Easy Protein-Packed Egg Roll In A Bowl – A Fast, Flavorful Weeknight Favorite
This is the kind of recipe you make once and then keep on repeat. It’s quick, budget-friendly, and delivers that savory egg roll flavor without the deep fryer or the wrapper. Everything cooks in one pan, and the clean-up is just as easy as the cooking.
Whether you’re feeding a hungry family or meal-prepping for a busy week, this bowl hits the sweet spot between convenience and comfort.
Easy Protein-Packed Egg Roll In A Bowl - A Fast, Flavorful Weeknight Favorite
Ingredients
Method
- Prep the aromatics: Mince garlic and grate ginger. Dice the onion and slice green onions. If not using a coleslaw mix, slice cabbage and shred carrots.

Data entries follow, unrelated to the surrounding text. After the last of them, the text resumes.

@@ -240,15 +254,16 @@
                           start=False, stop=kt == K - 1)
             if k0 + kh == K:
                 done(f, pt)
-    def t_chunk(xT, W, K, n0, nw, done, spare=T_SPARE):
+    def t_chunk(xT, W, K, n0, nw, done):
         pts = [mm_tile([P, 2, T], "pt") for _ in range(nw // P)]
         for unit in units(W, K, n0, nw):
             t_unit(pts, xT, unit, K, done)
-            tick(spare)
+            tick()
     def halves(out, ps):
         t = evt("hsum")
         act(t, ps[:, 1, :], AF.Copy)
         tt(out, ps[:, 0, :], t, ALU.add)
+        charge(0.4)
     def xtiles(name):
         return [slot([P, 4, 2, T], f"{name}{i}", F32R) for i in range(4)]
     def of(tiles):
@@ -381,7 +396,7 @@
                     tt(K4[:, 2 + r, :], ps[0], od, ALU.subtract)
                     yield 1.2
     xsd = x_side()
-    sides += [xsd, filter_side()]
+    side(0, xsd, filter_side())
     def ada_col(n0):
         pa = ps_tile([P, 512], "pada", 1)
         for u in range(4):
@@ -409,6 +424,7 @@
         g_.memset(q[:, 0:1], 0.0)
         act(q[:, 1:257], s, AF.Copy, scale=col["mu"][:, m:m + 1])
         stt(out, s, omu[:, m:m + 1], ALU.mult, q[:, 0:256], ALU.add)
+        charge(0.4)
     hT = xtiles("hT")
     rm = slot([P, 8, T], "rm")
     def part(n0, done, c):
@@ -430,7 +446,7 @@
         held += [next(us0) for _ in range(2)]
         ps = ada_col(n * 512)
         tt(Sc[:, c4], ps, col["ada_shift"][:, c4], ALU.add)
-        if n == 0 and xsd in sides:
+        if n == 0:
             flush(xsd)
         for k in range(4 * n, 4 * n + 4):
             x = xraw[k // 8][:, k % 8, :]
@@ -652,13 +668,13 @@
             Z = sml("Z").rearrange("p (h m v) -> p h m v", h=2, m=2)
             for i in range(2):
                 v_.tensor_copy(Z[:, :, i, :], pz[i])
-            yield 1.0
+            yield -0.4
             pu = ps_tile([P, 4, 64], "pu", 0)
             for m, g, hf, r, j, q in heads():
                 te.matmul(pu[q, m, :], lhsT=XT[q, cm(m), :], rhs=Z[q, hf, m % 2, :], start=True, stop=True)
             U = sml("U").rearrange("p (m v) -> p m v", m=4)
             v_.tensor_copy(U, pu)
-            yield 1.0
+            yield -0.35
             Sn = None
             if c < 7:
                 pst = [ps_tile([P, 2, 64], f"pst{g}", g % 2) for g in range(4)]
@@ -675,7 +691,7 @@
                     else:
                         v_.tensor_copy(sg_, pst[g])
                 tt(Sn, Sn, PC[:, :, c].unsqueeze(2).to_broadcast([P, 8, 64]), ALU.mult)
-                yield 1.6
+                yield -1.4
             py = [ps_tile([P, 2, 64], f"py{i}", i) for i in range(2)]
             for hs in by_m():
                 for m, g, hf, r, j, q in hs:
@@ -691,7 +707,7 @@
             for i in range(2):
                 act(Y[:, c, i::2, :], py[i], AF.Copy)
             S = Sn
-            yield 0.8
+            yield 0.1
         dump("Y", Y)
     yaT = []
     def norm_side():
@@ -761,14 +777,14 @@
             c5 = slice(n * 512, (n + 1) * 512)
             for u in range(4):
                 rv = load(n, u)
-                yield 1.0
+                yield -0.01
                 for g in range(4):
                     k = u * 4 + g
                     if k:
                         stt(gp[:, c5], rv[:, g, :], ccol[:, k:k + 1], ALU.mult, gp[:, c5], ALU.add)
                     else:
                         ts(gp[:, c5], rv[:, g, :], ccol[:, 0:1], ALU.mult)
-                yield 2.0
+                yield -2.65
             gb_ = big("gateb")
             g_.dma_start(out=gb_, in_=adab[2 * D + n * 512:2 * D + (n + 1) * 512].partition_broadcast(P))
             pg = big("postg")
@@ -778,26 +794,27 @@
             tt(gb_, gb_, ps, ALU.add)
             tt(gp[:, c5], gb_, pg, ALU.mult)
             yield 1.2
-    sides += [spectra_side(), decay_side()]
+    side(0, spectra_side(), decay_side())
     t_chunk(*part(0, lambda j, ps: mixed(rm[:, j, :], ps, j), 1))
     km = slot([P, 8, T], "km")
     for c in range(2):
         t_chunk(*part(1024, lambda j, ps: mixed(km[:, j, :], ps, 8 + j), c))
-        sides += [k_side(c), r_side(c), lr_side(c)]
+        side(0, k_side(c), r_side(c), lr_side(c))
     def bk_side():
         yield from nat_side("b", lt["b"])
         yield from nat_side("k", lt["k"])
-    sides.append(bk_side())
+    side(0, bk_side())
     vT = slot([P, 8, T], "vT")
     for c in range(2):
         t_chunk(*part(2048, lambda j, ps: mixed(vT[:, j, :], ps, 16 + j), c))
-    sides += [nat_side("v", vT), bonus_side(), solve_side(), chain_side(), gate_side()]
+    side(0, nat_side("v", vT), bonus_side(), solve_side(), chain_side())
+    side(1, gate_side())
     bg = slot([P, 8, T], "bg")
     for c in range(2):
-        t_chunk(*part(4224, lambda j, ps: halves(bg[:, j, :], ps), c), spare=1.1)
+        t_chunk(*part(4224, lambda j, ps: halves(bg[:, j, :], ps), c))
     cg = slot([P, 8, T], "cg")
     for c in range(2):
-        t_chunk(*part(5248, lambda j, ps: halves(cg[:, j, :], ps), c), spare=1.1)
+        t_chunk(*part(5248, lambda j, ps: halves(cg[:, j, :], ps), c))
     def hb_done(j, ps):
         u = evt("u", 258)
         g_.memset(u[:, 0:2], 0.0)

- Brown the meat: Heat a large skillet over medium-high with cooking oil. Add the ground meat and break it up with a spatula. Cook until no longer pink and slightly browned, about 5–7 minutes. Season with a pinch of salt and pepper.
- Add onion, garlic, and ginger: Stir in onion and cook 2–3 minutes until softened. Add garlic and ginger and cook another 30–60 seconds until fragrant.
- Stir in veggies: Add cabbage mix and carrots. Toss well and cook 4–6 minutes, stirring often, until the cabbage wilts but still has a slight bite.
- Flavor it up: Pour in soy sauce (start with 3 tablespoons), rice vinegar, and a drizzle of sesame oil. Add red pepper flakes or a little sriracha if you like heat. Toss to coat and taste; add more soy sauce if needed.
- Make a well for the eggs: Push everything to the sides of the pan to create a space in the center. Crack in the eggs and scramble until just set, about 1–2 minutes.
- Combine and finish: Fold the scrambled eggs into the mixture. Turn off the heat and stir in green onions. Sprinkle with sesame seeds if you have them.
- Serve: Enjoy as-is, or spoon over rice, cauliflower rice, or noodles for a heartier bowl.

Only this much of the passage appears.